------ Recorded data ------

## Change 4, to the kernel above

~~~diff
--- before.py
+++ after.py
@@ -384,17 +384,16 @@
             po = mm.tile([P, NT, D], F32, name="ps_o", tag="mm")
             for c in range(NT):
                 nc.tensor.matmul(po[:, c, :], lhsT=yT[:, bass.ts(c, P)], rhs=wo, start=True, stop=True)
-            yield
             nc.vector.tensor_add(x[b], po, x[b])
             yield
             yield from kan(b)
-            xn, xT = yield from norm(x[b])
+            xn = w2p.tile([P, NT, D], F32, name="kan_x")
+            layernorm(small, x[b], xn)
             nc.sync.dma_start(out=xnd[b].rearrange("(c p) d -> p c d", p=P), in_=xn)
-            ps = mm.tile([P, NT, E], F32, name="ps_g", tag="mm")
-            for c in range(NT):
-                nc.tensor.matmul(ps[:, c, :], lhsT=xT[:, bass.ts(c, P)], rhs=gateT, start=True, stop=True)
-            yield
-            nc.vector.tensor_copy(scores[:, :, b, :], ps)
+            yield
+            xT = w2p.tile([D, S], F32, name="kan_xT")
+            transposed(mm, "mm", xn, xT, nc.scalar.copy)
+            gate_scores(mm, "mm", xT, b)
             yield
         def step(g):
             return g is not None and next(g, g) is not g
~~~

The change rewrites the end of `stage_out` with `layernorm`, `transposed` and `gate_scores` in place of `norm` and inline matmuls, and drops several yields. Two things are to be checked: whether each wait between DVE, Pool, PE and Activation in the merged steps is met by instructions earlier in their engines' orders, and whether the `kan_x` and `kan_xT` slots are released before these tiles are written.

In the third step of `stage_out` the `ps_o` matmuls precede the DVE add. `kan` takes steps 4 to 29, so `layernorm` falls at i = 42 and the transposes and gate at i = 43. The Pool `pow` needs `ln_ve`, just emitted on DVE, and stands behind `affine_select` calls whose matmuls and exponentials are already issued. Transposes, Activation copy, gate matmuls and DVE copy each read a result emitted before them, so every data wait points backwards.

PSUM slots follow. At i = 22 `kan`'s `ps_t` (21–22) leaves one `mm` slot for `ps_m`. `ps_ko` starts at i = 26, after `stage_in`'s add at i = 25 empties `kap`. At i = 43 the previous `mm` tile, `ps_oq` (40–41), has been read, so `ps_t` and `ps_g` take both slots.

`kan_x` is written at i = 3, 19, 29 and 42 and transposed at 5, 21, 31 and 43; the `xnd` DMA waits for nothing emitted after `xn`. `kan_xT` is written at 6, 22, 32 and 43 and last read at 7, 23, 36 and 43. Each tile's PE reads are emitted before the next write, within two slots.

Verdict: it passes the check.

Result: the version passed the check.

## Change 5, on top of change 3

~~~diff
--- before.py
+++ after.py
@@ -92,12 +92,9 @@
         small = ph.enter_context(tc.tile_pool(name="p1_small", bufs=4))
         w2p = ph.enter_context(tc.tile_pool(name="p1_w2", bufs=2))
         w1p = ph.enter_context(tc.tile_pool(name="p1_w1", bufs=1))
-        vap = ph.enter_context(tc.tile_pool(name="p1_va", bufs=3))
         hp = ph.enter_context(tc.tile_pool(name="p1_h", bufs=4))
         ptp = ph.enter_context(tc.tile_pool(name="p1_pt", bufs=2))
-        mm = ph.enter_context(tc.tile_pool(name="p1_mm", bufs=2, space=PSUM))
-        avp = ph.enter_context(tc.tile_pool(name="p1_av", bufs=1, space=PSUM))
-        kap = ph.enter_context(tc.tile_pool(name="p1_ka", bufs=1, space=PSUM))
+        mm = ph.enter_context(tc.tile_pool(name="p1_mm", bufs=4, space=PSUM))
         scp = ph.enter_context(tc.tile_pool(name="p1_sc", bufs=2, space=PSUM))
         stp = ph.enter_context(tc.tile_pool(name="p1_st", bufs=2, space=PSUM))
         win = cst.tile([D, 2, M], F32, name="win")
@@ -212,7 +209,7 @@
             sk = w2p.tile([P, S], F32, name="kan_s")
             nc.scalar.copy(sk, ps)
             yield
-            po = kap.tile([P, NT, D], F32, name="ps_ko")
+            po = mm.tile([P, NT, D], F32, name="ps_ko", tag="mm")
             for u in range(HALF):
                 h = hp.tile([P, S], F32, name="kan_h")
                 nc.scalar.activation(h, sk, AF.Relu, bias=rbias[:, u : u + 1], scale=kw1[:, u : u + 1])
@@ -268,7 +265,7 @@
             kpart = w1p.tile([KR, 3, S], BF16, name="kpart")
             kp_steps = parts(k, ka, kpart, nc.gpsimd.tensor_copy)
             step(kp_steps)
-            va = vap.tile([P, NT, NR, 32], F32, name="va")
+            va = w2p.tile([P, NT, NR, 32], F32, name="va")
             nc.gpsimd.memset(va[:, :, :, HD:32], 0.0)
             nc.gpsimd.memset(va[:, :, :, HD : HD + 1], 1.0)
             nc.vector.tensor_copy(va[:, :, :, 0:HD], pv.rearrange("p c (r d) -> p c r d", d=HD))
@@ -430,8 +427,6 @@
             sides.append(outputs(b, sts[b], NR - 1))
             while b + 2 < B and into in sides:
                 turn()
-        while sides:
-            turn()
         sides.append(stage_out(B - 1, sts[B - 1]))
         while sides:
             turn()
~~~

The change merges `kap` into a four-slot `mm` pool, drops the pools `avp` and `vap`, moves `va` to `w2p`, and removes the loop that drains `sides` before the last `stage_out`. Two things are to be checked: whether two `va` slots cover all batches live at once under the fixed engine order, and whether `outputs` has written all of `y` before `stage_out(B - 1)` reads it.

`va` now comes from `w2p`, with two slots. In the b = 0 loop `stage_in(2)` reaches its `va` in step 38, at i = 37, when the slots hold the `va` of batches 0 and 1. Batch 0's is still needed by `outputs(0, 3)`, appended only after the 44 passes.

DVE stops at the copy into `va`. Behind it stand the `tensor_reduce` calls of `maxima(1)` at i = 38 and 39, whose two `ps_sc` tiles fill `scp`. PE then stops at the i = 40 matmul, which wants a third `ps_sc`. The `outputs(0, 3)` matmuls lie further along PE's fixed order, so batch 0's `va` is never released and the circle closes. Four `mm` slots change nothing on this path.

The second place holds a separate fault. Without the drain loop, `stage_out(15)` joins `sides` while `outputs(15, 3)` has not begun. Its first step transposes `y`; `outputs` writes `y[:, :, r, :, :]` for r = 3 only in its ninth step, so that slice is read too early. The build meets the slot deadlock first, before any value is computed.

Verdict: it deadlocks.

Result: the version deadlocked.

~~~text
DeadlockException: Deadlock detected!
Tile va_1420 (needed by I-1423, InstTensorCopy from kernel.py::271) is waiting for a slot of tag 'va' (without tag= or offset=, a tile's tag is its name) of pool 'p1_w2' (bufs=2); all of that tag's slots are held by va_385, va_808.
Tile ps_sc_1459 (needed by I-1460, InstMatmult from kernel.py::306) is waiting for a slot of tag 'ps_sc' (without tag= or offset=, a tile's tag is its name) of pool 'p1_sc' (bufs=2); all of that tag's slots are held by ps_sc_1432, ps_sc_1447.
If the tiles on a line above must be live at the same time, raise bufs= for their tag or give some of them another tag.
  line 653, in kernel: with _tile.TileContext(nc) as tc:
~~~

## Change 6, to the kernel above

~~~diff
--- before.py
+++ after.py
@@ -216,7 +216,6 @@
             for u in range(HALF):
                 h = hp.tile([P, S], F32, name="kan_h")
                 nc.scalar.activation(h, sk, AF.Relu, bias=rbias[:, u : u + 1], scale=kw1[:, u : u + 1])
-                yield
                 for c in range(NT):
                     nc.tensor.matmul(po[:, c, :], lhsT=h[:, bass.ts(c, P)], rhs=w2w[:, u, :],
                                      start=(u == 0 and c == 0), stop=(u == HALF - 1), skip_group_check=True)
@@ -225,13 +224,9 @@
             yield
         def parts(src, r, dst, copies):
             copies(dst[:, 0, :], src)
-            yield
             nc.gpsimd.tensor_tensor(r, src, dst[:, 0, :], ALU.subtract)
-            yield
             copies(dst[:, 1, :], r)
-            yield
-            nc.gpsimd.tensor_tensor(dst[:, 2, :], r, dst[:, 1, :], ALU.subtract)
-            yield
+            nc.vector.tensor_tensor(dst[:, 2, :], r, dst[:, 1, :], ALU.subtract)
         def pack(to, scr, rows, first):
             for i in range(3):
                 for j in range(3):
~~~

------

# [Your task]
Both the first line of the data above and the line with "yield from norm(x[b])" must be included; please return exactly those lines and the ones between them.

# [Your solution]
## Change 4, to the kernel above

~~~diff
--- before.py
+++ after.py
@@ -384,17 +384,16 @@
             po = mm.tile([P, NT, D], F32, name="ps_o", tag="mm")
             for c in range(NT):
                 nc.tensor.matmul(po[:, c, :], lhsT=yT[:, bass.ts(c, P)], rhs=wo, start=True, stop=True)
-            yield
             nc.vector.tensor_add(x[b], po, x[b])
             yield
             yield from kan(b)
-            xn, xT = yield from norm(x[b])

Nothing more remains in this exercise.